Nie wiem jak rzeczy mają się w innych miastach, ale na przykład w
Lublinie drobiazgi typu odśnieżanie śmieszek, stosowanie asfaltu na
nich czy pasów rowerowych w jezdni przez całe lata tkwiły w teczce pt..
"niedasię". A potem pojawił między innymi prezydent miasta, którego
entuzjastą rowerów właściwie ciężko nazwać, ale jednocześnie jest
gościem, który rowerem czasem się wozi. I jest asfalt na pierwszych
śmieszkach, są pierwsze pasy rowerowe i ogólnie wiele rzeczy w temacie
rowerów "dasię".
Mam wrażenie, że tu właśnie leży problem - przeciętny urzędas rowery
ogląda zza szyby swojego auta. Dla niego półtora kilometra do roboty,
bo samochód zepsuł się, ukradli, albo ogłosili Dzień bez Samochodu to
prawie że sport ekstremalny. On, przyzwyczajony do wożenia czterech
liter autem gdzie tylko się da, dopuszcza do świadomości, że można
korzystać z komunikacji miejskiej, ale z roweru?? Przecież można się
spocić. I przeziębić. I zabrudzić... Poza tym to takie
niebezpieczne... A żeby jeszcze zimą jeździć??

Data: 2011-11-14 20:48:13
Autor: Roberto
[Warszawa] Rowerzyści utkną w zaspach
Zeszłej zimy w stolicy odśnieżanie dróg krajowych, wojewódzkich,  powiatowych
i gminnych, po których jeżdżą autobusy, kosztowało 90 mln zł.  Urzędnicy
szacują, że odśnieżanie dróg  rowerowych mogłoby kosztować nawet 13 mln zł.

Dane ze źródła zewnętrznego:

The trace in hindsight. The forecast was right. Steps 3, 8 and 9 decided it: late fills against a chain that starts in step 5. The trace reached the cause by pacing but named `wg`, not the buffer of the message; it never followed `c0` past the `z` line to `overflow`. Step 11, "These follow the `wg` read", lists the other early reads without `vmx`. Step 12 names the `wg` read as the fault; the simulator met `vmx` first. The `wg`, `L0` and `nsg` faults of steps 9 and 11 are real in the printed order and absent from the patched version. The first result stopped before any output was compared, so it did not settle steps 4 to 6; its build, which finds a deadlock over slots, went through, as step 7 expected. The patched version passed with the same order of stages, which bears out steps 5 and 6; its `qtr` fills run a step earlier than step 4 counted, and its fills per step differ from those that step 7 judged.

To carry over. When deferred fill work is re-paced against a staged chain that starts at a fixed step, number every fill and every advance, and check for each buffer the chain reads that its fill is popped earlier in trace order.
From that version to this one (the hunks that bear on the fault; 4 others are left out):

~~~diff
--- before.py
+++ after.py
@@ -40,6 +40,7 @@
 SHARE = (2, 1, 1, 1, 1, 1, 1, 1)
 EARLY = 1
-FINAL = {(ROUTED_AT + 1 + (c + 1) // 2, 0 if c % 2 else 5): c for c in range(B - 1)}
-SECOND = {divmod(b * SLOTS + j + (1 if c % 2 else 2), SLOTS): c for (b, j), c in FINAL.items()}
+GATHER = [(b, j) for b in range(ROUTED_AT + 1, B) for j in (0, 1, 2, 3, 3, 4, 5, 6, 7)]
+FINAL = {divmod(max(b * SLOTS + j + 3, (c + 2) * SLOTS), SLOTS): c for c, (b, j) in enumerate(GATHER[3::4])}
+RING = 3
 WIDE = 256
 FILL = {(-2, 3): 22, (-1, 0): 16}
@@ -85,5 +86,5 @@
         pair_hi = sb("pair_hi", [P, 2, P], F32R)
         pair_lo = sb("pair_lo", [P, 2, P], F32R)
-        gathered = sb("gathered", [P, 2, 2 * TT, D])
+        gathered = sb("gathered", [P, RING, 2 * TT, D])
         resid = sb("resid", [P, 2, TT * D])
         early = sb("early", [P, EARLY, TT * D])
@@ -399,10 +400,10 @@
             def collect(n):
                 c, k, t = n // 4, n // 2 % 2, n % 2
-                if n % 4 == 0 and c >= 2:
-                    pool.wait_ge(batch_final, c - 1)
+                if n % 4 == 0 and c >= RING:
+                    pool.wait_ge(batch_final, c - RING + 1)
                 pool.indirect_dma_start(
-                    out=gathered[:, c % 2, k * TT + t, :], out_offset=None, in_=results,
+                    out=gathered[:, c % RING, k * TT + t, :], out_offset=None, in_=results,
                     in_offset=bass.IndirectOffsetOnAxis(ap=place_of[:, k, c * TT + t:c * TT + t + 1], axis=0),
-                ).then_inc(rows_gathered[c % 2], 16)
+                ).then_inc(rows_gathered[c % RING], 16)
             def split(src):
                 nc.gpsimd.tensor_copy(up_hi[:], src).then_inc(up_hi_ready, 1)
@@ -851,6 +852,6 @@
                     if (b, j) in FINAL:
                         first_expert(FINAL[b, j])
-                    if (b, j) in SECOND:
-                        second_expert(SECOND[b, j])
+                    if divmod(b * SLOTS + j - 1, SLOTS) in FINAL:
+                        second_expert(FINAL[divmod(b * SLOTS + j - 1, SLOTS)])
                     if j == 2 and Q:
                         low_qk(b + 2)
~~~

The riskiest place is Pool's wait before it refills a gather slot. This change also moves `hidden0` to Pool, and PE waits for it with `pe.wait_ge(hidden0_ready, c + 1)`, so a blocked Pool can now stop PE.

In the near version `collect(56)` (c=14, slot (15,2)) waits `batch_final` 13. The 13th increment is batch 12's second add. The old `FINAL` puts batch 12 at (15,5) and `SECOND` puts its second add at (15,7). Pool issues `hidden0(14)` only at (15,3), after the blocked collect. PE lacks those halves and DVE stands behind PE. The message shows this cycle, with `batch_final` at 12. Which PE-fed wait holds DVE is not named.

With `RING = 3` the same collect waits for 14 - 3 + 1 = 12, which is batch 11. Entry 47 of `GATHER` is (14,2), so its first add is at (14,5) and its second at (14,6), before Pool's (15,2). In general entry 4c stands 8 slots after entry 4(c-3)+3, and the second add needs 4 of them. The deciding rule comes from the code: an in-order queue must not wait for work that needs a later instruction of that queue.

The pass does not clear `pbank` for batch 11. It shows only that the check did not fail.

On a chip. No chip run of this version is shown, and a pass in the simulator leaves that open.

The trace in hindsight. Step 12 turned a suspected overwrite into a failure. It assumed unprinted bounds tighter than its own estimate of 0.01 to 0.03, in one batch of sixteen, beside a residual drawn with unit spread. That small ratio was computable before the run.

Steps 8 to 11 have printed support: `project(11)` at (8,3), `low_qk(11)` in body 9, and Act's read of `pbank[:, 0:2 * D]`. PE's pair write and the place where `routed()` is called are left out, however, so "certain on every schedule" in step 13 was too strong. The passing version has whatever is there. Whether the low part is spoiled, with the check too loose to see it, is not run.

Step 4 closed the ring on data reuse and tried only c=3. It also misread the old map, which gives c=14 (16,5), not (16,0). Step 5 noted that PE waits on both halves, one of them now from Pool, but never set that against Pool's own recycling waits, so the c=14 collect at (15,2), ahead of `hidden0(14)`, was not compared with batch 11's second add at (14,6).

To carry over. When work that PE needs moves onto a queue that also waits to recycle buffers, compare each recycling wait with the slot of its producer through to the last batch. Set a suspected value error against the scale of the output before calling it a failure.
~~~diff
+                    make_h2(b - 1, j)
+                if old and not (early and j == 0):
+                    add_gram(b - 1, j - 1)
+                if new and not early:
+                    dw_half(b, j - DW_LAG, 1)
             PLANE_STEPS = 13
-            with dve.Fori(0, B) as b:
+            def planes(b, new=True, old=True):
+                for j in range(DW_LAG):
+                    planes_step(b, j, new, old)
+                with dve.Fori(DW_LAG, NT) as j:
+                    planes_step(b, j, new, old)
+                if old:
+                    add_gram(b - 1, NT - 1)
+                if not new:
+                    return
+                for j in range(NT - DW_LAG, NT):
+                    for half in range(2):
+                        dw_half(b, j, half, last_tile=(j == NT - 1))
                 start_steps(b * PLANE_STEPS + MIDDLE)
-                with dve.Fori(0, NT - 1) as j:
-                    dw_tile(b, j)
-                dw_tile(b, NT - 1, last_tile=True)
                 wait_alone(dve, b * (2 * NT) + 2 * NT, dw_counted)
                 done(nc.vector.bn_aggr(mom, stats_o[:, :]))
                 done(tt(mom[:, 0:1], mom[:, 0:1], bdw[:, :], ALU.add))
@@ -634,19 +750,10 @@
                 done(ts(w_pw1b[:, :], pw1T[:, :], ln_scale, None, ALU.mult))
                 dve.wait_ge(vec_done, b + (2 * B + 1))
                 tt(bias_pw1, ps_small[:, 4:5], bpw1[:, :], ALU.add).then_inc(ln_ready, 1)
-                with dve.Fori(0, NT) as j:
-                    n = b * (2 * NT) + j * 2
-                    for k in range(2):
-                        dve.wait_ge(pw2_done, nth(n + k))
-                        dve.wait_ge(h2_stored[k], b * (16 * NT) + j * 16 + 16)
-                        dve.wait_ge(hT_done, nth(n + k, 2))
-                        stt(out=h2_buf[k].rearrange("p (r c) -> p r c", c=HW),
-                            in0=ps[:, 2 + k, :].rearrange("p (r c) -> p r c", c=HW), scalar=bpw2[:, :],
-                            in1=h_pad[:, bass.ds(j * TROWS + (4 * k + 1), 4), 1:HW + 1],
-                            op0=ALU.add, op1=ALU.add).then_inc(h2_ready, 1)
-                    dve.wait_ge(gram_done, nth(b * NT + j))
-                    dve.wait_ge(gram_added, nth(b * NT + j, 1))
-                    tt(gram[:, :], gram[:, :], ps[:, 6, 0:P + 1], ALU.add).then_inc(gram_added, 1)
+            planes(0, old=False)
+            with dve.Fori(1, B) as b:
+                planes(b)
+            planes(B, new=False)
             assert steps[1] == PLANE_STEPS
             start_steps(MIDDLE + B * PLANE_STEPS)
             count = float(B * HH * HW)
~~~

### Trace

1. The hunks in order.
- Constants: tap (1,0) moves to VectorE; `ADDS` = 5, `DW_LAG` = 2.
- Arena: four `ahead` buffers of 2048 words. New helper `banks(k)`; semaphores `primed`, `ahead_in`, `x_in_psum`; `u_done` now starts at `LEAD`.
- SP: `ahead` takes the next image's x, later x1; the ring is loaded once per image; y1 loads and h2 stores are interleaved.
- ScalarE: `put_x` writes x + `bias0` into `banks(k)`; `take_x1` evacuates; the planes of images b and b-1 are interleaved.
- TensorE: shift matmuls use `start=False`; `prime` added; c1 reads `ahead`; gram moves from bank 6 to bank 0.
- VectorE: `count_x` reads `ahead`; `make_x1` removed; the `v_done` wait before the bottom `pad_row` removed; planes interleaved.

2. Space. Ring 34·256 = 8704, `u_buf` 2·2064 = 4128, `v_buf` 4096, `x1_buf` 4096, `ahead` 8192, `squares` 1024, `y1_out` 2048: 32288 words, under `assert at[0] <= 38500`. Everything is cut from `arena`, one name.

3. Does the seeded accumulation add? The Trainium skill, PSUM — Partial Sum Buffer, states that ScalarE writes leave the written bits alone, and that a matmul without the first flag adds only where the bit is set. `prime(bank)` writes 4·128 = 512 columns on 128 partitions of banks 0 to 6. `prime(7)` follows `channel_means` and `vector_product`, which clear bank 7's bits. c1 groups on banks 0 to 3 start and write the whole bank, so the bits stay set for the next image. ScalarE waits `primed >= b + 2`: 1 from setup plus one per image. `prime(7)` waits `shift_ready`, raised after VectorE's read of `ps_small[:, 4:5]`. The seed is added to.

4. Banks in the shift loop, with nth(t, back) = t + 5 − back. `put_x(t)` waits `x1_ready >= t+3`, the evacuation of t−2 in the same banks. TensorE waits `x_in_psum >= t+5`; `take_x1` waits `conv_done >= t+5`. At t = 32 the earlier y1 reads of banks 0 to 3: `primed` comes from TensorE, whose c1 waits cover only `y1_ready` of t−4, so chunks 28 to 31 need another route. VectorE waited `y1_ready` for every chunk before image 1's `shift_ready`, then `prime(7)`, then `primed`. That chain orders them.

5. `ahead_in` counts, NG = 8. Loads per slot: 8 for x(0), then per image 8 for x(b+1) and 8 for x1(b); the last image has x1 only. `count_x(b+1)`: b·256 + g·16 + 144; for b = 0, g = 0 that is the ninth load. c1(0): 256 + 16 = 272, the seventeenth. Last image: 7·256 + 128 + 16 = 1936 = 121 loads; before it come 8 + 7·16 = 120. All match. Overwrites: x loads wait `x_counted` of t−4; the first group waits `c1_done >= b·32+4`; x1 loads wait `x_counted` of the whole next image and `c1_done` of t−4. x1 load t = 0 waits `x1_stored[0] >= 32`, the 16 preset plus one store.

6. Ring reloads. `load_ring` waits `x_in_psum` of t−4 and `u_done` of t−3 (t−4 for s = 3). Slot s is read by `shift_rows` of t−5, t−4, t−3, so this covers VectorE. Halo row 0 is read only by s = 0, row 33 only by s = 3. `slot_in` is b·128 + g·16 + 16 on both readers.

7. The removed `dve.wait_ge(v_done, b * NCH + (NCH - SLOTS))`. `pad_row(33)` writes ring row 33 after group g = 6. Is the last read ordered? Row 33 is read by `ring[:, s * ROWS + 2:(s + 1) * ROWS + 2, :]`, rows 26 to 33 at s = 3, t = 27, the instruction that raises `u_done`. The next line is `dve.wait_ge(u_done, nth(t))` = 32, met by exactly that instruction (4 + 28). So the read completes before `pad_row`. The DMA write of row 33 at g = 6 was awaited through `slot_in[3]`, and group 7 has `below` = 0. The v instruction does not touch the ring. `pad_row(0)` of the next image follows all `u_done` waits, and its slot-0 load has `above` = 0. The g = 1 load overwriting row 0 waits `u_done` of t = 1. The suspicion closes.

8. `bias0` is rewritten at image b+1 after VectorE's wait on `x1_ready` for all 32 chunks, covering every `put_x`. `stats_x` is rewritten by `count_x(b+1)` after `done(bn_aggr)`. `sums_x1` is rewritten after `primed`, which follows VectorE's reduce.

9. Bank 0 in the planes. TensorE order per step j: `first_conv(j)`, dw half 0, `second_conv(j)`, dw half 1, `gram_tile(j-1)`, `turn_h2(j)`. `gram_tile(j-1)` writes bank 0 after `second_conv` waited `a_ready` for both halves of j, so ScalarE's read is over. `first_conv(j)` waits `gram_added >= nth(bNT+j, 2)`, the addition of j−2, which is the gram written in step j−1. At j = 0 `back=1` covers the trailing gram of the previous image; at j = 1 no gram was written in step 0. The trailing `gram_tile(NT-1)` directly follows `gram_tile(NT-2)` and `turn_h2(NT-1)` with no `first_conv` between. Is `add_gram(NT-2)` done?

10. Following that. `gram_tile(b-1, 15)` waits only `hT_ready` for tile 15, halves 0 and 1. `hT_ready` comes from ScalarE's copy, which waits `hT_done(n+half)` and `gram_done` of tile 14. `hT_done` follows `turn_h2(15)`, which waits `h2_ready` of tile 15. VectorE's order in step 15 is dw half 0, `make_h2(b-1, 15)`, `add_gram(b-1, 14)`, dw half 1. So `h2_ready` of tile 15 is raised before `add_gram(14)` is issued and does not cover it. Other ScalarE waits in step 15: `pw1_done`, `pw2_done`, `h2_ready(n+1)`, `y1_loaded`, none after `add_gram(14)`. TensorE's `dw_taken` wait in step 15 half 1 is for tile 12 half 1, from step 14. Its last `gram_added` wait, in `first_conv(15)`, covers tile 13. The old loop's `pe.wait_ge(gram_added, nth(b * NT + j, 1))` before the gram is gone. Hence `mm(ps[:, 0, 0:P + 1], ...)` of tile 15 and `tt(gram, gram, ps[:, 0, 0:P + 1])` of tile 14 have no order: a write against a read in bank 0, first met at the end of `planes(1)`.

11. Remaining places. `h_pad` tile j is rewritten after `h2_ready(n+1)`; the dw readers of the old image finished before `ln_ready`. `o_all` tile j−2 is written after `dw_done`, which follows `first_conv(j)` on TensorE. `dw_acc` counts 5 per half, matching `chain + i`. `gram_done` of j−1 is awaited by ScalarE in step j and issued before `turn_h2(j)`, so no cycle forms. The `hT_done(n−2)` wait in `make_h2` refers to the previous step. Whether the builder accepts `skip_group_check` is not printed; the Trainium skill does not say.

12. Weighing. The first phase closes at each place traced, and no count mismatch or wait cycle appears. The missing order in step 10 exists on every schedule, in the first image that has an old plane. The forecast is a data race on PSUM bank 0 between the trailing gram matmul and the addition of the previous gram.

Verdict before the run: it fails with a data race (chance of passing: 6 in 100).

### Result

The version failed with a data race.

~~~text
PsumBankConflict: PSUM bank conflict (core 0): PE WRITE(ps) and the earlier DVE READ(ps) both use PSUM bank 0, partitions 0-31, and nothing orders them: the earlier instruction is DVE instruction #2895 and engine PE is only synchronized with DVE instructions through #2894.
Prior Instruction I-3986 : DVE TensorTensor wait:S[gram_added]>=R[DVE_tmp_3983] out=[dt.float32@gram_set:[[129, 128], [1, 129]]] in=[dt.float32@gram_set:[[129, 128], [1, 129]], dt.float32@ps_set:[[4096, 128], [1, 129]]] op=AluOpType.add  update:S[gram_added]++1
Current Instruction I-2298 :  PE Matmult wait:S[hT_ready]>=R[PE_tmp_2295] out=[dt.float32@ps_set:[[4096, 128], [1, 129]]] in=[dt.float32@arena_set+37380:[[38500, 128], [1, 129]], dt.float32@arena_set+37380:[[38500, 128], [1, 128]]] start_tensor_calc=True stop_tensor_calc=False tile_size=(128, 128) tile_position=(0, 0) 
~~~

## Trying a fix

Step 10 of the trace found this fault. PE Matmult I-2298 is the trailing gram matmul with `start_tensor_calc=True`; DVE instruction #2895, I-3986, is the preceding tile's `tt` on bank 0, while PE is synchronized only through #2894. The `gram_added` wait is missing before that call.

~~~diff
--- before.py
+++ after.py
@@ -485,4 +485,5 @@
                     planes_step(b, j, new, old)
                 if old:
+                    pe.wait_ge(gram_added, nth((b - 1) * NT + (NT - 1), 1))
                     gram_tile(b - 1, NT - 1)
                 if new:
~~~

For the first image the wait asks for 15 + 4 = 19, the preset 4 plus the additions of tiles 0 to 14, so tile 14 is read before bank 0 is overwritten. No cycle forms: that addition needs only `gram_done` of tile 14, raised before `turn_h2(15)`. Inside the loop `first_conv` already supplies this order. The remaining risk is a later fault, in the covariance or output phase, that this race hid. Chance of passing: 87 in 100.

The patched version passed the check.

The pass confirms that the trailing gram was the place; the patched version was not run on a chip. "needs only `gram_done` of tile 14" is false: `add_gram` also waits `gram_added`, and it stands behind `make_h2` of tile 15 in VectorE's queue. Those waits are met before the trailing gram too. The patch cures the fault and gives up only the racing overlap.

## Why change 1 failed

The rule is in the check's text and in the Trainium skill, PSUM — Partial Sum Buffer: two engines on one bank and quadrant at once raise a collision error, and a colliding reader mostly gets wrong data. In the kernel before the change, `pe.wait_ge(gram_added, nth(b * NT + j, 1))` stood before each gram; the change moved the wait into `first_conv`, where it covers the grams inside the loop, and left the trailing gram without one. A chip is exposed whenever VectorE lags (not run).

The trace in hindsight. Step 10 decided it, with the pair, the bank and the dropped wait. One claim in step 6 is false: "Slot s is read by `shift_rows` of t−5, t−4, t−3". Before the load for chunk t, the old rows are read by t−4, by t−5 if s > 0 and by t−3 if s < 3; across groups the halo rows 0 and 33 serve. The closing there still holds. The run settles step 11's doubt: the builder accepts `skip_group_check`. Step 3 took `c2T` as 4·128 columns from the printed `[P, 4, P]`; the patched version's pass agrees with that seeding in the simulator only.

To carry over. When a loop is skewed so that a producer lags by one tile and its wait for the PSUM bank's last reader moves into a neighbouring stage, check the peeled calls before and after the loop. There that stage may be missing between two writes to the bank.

Jestem ciekaw w jaki sposób to obliczyli bo zapewne nie poprzez stosunek
ilości ciągów komunikacyjnych samochodowych do ciągów DDR. Poszli na łatwiznę.
Tymczasem należy zaznaczyć, że ciągi samochodowe to 2 jezdnie po 3 pasy ruchu
czyli ponad 18 m a DDR to pas o szerokości 1 do 2 m więc mamy już nie 13 mln
tylko 13/18. W dalszej kolejności nalezy uśwaidomić sobie, że na DDR są
puszczane małe traktorki samojezdne albo nawet tylko traktorki z napędzające
tylko szczotki. tak więc i tu koszta są 2/3 razy niższe. Więc mamy nie 13 mln
tylko 240 tys. Jest różnica?

--


Data: 2011-11-14 13:11:47
Autor: Wilk
Rowerzyści utkną w zaspach
On 14 Lis, 21:48, "Roberto" <robertrobe...@gazeta.SKASUJ-TO.pl> wrote:

Jestem ciekaw w jaki sposób to obliczyli bo zapewne nie poprzez stosunek
ilości ciągów komunikacyjnych samochodowych do ciągów DDR. Poszli na łatwiznę.
Tymczasem należy zaznaczyć, że ciągi samochodowe to 2 jezdnie po 3 pasy ruchu
czyli ponad 18 m a DDR to pas o szerokości 1 do 2 m więc mamy już nie 13 mln
tylko 13/18. W dalszej kolejności nalezy uśwaidomić sobie, że na DDR są
puszczane małe traktorki samojezdne albo nawet tylko traktorki z napędzające
tylko szczotki. tak więc i tu koszta są 2/3 razy niższe. Więc mamy nie 13 mln
tylko 240 tys. Jest różnica?

Tylko pozostaje jeszcze "drobna" kwestia tego ile samochodów użytkuje
zimą przeciętną ulicę - a ilu rowerzystów przeciętną ścieżkę :))
Nie ma się co czarować - zimą na rowerach jeździ bardzo mało osób (a
po ścieżkach tym bardziej), więc taka polityka władz nie jest
pozbawiona logiki, tym bardziej że Warszawa ma potężne długi.
--
http://www.wyprawyrowerowe.neostrada.pl

Data: 2011-11-14 23:04:06
Autor: Rowerex
Rowerzyści utkną w zaspach
On 14 Lis, 22:11, Wilk <m-wo...@wp.pl> wrote:

Tylko pozostaje jeszcze "drobna" kwestia tego ile samochodów użytkuje
zimą przeciętną ulicę - a ilu rowerzystów przeciętną ścieżkę :))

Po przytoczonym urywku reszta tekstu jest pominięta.